Na trajetória fora da Amazônia, ele virou suco industrializado, foi embalado em
pílulas e, mais comum, servido doce em tigelas com frutas
e granola -o que, para os paraenses acostumados a comê-lo grosso, com peixe ou
charque, é uma piada.
A historiadora Leila Mourão vê na elitização e substituição do açaí um signo de
um movimento histórico
mais amplo: a integração da
cultura amazônica com o resto do mundo, intensificada
na ditadura militar (1964-85).
"Mas não se transforma o
hábito por opção, e sim por
necessidade econômica. Hoje, é elegante, civilizado comer arroz e macarrão. Se você olhar a propaganda dos
supermercados, nos jornais,
o que aparece? Pizzas, churrascos. Açaí não dá status."

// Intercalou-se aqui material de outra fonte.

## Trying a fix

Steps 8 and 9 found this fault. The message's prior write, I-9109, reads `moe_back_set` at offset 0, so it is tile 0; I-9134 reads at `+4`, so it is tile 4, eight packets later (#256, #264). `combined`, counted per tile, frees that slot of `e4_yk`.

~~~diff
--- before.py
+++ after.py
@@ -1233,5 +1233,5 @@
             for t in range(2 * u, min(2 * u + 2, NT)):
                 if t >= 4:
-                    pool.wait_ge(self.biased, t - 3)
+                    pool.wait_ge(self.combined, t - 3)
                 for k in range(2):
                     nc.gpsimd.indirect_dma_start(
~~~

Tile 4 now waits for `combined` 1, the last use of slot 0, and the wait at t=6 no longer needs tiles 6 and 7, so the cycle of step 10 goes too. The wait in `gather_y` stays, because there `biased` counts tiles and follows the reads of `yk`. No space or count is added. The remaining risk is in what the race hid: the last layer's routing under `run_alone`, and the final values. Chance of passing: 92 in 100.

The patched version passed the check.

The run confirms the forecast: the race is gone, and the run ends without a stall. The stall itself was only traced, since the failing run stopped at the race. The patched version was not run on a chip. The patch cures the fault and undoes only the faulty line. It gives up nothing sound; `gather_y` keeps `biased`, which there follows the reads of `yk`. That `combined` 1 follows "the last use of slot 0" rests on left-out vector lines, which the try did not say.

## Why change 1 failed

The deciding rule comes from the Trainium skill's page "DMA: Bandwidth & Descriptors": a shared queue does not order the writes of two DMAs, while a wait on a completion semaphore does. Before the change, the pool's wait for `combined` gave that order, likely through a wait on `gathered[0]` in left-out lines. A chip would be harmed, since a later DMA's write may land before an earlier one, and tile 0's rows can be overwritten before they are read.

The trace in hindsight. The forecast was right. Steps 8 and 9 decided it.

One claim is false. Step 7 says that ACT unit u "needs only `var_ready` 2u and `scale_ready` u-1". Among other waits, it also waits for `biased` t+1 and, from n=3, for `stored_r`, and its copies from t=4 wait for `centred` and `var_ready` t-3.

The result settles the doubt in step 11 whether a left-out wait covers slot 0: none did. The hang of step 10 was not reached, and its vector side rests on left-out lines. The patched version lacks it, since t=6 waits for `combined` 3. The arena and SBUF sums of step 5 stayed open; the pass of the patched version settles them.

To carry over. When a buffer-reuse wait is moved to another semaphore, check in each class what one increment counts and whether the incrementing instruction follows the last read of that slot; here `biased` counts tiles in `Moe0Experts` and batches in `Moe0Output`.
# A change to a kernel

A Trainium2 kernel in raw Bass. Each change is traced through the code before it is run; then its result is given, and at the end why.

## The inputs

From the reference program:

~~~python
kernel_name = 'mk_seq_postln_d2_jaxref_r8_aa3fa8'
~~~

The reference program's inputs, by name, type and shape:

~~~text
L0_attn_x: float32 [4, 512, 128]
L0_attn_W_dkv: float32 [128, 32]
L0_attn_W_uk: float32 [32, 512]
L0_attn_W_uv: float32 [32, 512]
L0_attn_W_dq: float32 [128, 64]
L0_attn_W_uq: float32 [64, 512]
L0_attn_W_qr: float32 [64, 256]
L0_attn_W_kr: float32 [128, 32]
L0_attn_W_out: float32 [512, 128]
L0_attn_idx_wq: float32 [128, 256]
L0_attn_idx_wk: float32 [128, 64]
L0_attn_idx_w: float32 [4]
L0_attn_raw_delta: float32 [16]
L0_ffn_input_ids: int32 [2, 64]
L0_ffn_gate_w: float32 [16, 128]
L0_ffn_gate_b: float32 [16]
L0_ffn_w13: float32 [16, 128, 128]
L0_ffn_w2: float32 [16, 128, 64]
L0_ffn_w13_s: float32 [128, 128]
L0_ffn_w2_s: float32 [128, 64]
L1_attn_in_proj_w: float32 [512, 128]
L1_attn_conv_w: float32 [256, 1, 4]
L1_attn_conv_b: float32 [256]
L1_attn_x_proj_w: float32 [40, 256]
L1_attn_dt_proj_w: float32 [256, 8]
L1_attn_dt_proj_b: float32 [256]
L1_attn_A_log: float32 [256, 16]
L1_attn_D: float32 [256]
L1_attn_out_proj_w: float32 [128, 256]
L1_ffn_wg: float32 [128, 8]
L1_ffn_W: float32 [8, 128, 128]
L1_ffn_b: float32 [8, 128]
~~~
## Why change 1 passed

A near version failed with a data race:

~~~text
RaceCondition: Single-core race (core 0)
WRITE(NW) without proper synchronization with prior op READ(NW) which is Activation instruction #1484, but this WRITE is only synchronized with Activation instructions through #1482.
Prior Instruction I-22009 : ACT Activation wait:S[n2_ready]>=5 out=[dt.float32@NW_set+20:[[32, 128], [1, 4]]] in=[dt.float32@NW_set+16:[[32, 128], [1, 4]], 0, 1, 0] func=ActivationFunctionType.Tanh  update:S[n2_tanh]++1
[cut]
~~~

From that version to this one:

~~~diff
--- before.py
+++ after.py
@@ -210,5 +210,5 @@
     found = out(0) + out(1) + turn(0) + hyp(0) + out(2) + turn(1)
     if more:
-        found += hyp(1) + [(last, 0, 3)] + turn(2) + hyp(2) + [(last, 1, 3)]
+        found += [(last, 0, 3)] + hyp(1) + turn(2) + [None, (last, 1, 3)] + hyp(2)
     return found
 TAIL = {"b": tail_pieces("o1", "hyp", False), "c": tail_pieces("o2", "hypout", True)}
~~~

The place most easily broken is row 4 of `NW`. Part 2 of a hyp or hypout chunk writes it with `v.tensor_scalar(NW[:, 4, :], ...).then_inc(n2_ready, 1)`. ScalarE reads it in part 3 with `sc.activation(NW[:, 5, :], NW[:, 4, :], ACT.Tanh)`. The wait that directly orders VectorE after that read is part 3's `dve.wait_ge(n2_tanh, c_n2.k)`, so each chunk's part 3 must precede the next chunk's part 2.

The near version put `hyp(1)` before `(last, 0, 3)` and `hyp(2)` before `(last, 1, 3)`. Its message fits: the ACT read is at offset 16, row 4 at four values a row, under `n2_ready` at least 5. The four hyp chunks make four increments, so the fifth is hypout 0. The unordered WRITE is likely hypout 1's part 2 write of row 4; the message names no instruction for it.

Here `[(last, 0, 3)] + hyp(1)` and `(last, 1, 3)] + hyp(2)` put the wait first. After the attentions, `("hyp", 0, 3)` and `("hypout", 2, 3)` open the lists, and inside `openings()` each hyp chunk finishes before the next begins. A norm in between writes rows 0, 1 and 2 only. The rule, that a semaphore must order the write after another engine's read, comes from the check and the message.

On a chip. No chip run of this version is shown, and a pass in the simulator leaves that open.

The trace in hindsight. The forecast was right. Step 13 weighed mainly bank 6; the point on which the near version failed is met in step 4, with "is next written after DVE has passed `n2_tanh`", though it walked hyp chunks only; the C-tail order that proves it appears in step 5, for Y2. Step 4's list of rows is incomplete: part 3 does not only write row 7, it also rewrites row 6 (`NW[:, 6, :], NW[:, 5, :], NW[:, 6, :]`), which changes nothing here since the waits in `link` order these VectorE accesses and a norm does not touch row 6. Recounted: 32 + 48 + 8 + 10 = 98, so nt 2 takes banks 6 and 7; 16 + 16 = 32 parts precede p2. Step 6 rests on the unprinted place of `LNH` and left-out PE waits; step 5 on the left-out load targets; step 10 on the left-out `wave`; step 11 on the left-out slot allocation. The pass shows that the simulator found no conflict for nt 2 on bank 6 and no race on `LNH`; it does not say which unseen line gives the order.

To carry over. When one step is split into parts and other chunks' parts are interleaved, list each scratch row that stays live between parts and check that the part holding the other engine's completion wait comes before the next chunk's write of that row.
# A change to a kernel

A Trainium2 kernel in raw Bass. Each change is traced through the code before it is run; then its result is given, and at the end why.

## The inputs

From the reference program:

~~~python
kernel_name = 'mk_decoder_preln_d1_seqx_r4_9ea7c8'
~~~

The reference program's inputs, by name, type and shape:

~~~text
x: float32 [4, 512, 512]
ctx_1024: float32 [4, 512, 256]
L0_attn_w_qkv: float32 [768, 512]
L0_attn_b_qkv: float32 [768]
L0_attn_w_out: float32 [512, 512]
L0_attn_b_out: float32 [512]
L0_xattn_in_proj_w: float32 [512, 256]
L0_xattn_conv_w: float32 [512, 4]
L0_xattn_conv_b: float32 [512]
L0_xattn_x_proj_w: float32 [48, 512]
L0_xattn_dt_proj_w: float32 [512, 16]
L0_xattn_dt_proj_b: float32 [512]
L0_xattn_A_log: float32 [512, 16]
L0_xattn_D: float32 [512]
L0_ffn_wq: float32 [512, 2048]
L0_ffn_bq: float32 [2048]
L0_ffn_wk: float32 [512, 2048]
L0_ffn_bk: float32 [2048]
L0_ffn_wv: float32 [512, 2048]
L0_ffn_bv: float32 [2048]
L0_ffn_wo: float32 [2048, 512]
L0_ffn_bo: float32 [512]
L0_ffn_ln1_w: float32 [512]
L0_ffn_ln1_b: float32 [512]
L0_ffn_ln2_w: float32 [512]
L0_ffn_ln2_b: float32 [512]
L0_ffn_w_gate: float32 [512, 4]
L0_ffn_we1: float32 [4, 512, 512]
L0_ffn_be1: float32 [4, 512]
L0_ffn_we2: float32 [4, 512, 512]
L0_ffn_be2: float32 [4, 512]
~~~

Mourão, que fez seu doutorado em história social sobre a cultura da fruta, acredita que, no longo prazo, seu
valor será apenas simbólico.
Em sua pesquisa, ela notou que, nos últimos dez
anos, metade das bancas
avulsas que vendiam a fruta
em Belém sumiu.
"O consumo migrou para
as grandes redes de supermercados. De certo modo, a
comida foi desumanizada. É
toda uma tradição que está
se perdendo", afirma.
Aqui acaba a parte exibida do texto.